Three patterns solve this:

Sticky sessions plus pub-sub. The load balancer routes a given client to a given server. The server subscribes to a Redis or NATS or RabbitMQ channel for that client. When an event for that client is published, the server consumes it and pushes it down the connection. This works well for moderate scale and has the benefit of localizing state.

Connection-aware fanout. A separate connection layer (a "hub" tier) holds all the long-lived connections and subscribes to events from the application tier. The application tier never holds a connection. This is the pattern most platforms-as-a-service implementations like Pusher, Ably, and PubNub use, and it is what you would build if you needed to scale to millions of concurrent connections without burning your application servers' file descriptor budget on idle clients.

Per-tenant isolation. If your tenants are workspaces or organizations, you can shard the connection routing by tenant ID. Tenant A's users always go to one cluster of servers, tenant B's go to another. This trades some flexibility for much simpler routing and much better isolation under failure.

What we actually do

Across our four products — DocuMint, CronPing, FlagBit, and WebhookVault — we use long polling for nothing and SSE for almost everything. WebhookVault uses SSE to live-stream incoming webhook captures into the dashboard. CronPing uses SSE to push monitor status changes.
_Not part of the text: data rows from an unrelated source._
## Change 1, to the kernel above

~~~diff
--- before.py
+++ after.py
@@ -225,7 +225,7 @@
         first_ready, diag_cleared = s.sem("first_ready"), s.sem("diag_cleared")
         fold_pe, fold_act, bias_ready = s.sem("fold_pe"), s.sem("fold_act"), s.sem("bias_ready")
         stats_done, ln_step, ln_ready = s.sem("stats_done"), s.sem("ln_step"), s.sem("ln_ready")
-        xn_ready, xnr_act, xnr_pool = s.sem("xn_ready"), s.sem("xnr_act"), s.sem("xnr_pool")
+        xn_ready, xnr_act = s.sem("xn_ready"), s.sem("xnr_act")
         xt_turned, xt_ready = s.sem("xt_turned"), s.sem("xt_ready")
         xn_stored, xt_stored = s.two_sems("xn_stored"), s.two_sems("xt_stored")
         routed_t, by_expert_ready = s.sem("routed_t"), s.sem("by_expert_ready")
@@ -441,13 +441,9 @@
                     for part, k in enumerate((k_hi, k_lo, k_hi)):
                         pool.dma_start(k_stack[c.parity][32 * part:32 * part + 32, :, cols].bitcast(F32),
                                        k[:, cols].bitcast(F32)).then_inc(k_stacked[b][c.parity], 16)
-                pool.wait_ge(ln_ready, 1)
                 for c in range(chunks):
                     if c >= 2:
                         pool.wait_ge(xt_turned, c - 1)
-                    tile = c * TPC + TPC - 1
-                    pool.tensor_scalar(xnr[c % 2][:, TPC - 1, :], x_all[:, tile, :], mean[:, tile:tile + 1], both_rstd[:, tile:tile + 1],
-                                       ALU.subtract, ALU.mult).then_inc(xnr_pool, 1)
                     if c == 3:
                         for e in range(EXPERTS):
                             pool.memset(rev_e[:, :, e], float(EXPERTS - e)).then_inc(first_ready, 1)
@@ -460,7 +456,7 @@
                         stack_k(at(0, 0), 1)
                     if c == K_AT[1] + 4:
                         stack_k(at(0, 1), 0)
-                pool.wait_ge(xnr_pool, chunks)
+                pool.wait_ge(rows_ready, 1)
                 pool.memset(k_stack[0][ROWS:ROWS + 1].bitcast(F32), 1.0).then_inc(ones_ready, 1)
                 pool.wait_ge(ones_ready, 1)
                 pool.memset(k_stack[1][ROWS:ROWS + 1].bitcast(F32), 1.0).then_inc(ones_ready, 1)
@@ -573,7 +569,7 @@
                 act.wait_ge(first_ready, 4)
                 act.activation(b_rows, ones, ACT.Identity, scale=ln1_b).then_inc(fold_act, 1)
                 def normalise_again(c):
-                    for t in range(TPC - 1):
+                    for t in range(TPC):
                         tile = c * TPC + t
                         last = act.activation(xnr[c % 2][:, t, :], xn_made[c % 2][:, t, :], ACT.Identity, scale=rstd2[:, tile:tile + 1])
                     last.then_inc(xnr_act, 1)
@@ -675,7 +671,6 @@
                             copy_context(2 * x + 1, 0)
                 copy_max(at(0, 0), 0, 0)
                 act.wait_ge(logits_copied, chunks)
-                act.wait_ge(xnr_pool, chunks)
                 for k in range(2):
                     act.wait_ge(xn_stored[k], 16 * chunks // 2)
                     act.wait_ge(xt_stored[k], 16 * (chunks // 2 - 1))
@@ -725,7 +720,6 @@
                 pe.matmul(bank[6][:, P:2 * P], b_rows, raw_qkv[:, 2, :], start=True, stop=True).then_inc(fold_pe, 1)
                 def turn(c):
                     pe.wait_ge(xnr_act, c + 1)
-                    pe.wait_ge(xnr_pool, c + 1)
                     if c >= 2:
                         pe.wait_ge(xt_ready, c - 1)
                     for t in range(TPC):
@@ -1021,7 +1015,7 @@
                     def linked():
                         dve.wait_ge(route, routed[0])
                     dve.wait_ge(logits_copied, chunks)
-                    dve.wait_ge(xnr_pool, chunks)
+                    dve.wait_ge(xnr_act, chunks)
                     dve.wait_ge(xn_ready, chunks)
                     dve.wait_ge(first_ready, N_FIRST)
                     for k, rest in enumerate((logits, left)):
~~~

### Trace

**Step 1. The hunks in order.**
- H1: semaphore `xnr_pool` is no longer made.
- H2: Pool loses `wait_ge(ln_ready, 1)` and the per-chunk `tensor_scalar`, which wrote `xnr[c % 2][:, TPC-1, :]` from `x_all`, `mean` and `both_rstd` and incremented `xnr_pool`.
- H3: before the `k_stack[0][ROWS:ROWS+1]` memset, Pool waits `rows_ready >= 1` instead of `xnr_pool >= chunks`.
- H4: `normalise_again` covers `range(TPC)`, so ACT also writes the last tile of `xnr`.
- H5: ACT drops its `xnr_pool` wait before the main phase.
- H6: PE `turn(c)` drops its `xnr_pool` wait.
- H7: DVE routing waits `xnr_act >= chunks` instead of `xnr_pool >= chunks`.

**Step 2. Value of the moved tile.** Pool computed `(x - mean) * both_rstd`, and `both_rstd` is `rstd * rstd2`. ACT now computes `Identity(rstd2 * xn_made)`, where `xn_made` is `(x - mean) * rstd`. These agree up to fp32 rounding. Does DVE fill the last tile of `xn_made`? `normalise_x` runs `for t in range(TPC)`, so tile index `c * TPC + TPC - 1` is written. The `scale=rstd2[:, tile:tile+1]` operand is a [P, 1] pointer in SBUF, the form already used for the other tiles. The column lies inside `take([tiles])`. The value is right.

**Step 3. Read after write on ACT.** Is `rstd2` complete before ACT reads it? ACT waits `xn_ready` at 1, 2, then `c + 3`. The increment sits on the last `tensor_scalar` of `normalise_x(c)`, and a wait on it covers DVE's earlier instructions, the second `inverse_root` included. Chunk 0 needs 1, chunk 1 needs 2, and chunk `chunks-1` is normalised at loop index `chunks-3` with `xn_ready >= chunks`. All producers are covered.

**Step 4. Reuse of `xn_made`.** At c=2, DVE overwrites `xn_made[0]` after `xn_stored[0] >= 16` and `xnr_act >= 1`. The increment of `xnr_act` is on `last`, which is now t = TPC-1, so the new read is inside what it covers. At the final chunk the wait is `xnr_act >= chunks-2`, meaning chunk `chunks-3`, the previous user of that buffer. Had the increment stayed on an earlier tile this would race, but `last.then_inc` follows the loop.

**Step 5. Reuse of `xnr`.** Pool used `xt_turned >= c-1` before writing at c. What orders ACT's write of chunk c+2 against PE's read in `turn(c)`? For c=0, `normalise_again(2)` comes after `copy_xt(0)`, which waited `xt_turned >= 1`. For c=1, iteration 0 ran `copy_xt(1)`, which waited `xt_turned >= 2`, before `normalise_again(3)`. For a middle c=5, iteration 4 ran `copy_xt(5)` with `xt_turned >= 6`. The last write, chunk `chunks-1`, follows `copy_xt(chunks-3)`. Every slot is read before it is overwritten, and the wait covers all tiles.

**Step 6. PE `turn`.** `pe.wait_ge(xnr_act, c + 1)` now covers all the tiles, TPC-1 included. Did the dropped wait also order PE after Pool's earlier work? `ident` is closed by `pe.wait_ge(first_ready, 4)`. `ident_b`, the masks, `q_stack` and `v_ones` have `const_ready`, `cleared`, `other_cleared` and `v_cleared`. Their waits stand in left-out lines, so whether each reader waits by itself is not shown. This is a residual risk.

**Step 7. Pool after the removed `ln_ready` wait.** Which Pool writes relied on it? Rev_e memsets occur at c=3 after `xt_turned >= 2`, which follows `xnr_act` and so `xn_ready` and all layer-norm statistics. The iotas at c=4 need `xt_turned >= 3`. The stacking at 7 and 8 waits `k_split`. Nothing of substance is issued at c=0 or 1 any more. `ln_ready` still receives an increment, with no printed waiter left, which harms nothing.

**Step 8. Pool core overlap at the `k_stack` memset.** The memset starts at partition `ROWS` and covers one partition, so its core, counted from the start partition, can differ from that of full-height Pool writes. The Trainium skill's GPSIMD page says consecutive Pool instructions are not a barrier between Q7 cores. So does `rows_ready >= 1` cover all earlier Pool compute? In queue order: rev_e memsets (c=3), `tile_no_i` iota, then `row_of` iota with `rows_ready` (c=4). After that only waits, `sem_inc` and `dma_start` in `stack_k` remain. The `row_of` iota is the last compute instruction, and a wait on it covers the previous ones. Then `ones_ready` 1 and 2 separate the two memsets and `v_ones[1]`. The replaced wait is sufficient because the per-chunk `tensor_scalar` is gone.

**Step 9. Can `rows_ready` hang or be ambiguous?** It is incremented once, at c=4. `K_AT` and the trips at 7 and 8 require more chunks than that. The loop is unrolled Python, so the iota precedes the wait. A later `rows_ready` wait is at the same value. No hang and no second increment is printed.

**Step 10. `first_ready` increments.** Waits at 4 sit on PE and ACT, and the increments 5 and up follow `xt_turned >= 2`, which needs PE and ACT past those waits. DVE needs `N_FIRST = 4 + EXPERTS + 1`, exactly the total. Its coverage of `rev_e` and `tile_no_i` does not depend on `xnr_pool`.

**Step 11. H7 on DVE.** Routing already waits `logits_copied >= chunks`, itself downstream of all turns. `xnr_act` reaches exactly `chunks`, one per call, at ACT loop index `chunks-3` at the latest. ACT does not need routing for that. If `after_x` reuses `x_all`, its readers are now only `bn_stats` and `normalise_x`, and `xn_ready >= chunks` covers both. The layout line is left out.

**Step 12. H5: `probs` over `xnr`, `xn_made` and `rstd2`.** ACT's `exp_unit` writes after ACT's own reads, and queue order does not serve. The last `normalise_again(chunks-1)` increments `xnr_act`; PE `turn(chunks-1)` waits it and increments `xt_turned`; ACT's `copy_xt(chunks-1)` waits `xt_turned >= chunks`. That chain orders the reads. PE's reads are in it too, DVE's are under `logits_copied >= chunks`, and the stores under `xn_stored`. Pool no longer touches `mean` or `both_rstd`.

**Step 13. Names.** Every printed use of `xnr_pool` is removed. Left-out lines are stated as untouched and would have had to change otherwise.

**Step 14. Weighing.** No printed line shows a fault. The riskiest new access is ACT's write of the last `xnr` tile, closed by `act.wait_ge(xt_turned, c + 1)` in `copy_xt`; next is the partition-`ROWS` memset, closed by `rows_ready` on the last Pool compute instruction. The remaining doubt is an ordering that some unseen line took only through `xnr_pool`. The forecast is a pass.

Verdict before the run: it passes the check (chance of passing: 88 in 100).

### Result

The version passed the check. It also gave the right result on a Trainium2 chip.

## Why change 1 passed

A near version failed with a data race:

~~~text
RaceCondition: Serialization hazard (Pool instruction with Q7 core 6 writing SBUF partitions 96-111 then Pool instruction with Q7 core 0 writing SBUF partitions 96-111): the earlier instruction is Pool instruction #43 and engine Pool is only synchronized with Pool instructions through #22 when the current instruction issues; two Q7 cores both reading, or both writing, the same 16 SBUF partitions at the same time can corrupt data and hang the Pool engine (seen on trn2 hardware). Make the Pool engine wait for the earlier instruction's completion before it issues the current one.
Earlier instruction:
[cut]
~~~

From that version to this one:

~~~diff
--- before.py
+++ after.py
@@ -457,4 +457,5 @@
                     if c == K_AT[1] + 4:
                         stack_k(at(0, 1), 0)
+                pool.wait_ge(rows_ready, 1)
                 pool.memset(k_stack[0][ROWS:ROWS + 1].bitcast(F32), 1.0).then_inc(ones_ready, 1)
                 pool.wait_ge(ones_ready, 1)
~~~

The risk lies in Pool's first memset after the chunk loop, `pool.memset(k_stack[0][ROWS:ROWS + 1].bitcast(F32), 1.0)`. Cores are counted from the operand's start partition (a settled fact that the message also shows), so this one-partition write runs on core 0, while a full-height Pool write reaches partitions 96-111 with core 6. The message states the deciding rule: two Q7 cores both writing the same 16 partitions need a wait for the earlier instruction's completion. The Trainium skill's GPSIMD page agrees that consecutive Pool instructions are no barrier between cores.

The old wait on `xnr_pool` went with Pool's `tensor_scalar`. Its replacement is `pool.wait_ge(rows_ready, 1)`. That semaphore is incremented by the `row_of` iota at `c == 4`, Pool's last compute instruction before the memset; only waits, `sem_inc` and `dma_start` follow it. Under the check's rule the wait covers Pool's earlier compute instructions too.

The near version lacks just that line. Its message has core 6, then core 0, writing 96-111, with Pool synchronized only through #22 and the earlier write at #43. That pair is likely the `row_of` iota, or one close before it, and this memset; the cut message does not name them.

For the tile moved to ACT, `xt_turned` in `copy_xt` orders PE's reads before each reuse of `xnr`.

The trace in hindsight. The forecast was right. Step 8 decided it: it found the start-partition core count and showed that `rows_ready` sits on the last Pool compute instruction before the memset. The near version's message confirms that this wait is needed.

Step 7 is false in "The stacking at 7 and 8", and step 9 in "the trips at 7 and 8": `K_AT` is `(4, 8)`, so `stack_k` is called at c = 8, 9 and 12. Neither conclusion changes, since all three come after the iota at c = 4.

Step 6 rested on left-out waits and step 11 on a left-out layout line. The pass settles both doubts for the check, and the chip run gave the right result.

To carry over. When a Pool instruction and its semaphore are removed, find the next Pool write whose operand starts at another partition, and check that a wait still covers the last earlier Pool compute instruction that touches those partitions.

The connection lives for as long as the dashboard tab is open, the events are tiny JSON, the reconnect-on-network-blip is automatic, and the entire serving stack is a few hundred lines of FastAPI.
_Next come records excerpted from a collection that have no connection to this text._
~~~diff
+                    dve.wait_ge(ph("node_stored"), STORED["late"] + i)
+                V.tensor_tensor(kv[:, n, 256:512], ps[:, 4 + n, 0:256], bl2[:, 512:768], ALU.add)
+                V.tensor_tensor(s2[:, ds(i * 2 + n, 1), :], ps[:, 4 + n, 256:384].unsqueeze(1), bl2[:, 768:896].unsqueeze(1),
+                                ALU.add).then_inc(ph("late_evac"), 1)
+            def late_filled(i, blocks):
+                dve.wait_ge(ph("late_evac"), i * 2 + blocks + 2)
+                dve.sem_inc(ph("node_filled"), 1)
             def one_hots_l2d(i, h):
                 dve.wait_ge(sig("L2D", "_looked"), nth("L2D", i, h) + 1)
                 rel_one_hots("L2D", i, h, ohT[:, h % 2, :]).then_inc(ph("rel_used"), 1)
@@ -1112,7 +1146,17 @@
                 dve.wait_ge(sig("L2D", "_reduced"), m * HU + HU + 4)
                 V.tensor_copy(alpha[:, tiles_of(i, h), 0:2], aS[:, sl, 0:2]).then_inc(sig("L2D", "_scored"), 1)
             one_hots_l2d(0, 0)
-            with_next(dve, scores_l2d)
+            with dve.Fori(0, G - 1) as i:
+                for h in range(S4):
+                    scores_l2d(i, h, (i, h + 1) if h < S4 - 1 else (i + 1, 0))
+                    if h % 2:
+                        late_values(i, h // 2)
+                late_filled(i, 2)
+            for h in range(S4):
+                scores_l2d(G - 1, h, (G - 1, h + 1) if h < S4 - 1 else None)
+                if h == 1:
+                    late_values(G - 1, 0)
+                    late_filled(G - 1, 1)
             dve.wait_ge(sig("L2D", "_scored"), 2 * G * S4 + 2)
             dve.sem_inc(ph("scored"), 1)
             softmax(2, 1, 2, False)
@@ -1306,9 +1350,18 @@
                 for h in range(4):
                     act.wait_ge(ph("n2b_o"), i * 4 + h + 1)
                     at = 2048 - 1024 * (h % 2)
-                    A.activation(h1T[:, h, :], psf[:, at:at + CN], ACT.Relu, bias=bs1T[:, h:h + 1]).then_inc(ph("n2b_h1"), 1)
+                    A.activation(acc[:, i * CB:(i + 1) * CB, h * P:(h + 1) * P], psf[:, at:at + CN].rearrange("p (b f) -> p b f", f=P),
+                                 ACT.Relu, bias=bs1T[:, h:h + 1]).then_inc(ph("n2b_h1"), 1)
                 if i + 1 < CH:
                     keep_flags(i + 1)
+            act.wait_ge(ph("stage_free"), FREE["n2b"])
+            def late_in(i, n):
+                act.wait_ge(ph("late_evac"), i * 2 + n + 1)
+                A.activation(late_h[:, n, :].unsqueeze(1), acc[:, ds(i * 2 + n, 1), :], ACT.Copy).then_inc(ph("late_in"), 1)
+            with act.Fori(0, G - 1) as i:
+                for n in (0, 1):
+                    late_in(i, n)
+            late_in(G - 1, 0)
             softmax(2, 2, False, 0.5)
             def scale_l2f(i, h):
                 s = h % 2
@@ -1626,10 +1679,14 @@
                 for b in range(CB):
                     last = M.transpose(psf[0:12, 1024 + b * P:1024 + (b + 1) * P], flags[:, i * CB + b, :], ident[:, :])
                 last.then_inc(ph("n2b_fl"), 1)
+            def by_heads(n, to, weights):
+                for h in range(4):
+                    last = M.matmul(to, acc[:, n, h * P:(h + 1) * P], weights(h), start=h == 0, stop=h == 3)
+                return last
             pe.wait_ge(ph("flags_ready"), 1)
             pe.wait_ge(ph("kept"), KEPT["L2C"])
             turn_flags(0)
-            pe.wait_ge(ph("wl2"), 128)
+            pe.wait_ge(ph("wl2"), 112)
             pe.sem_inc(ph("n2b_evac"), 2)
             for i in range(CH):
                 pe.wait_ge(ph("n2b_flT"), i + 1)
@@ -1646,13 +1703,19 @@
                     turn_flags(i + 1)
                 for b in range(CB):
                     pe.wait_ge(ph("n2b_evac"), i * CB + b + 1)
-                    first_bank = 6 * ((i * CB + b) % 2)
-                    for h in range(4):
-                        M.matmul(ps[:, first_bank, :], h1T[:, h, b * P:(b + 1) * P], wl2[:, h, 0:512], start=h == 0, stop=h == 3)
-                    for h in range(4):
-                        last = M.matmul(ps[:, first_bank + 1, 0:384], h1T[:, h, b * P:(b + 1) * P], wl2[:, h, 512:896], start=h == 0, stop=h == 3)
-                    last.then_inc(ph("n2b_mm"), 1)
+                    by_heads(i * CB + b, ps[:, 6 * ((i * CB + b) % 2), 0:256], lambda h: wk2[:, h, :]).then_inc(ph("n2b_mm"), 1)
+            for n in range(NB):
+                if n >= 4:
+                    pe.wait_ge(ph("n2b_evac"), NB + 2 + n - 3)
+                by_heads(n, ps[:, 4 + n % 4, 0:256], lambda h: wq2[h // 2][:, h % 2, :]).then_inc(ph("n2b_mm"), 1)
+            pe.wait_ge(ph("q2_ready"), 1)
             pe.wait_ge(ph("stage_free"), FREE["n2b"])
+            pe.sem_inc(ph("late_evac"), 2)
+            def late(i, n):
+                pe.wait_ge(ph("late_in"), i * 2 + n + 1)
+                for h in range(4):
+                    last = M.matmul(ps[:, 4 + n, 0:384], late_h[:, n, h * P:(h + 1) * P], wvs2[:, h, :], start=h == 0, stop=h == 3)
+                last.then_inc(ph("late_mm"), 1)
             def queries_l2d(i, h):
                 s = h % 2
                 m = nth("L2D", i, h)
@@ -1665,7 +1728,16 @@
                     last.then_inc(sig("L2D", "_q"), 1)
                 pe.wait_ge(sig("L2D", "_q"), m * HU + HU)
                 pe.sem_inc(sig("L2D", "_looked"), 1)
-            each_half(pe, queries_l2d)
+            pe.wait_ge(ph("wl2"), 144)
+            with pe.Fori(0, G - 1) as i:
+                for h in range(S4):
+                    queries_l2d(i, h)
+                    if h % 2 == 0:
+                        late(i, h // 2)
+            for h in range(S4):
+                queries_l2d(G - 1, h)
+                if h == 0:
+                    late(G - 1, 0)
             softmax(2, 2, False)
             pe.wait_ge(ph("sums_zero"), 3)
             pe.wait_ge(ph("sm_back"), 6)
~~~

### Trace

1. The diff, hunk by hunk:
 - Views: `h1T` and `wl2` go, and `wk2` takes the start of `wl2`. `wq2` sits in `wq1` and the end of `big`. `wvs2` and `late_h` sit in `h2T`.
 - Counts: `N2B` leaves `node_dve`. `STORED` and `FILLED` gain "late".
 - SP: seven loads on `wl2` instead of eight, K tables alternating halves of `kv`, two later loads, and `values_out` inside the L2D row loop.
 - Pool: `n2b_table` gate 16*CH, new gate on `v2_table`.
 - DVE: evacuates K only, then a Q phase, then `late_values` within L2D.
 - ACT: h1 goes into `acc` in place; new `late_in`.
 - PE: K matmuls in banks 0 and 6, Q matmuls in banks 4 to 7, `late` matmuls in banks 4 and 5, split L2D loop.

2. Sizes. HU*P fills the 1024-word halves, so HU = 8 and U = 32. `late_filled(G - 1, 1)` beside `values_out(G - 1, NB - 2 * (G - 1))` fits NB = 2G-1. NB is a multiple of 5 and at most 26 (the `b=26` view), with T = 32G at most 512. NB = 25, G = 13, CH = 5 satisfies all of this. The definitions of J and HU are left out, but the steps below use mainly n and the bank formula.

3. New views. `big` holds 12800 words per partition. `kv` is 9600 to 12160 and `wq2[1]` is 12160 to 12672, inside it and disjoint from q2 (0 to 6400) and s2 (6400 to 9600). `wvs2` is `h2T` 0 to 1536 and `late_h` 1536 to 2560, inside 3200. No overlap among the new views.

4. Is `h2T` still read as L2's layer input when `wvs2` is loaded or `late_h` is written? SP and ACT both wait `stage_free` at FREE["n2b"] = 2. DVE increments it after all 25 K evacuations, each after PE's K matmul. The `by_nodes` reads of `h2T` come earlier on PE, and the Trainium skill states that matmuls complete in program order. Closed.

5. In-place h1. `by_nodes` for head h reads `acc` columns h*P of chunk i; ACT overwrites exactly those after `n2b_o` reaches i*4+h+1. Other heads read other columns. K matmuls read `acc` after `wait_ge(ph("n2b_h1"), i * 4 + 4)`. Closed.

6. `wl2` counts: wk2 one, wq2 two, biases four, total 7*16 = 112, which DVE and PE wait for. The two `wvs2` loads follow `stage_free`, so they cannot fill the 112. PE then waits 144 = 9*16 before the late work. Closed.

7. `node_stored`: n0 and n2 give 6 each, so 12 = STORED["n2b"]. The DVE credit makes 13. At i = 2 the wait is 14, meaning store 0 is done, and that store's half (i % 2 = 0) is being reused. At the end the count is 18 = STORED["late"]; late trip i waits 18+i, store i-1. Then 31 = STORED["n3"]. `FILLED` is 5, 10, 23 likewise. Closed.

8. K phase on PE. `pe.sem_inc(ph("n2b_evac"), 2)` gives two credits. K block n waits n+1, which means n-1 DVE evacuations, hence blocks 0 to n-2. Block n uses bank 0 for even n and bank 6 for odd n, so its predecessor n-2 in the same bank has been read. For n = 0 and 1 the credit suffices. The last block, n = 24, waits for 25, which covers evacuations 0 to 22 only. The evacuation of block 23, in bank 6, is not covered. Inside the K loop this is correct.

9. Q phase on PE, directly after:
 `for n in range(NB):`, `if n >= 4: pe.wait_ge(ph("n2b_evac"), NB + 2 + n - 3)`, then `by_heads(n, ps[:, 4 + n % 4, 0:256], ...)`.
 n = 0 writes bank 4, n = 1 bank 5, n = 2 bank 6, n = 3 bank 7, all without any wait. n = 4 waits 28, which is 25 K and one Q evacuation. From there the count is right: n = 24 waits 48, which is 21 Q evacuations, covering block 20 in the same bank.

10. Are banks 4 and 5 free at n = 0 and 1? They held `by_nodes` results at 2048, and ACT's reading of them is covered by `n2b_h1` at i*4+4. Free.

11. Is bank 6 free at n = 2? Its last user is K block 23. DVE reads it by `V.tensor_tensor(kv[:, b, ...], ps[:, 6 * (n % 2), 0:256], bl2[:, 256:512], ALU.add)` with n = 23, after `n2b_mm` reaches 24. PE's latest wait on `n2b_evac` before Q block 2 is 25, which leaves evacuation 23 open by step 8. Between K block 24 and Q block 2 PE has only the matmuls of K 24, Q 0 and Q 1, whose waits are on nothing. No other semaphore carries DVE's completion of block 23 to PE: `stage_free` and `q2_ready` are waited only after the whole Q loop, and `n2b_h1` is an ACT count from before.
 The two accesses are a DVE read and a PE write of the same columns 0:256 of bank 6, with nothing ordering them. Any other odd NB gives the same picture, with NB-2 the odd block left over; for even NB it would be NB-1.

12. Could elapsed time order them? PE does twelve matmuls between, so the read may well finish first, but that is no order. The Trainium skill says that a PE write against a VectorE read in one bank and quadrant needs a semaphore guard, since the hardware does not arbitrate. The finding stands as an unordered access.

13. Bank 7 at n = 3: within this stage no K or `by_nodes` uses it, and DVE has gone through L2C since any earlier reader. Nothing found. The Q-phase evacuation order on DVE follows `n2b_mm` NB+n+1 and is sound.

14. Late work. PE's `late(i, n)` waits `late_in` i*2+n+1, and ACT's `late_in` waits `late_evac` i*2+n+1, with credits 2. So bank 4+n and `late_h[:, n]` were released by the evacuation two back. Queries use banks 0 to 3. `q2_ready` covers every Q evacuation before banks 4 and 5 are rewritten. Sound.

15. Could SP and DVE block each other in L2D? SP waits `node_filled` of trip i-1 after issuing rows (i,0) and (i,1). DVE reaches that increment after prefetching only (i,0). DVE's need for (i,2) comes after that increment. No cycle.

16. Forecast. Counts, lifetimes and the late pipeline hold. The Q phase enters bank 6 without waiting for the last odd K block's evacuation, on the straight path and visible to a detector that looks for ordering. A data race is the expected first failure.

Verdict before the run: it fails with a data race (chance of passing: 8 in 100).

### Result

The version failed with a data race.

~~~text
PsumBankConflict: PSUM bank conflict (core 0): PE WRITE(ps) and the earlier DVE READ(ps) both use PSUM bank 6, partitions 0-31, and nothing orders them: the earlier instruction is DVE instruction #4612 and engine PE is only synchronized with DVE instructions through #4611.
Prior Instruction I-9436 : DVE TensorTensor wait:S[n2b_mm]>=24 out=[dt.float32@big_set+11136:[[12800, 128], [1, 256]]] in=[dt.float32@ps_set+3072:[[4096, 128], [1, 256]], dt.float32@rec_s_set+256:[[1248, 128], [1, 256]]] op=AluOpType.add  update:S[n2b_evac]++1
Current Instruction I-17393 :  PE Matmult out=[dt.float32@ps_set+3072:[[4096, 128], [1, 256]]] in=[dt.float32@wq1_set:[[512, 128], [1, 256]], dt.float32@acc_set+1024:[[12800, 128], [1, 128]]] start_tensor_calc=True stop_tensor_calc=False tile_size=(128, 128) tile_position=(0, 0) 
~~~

If we ever need bidirectional with low latency — collaborative flag editing in FlagBit, for instance — we will reach for WebSockets and pay the tax. We have not needed to yet, and the temptation to reach for them by default is the temptation to add complexity that does not earn its keep. The deeper point is that the right protocol is the one that buys you the capabilities you actually use, and not the most general one available. SSE is the underappreciated middle, and almost any "I need real time" requirement is really an SSE requirement in disguise.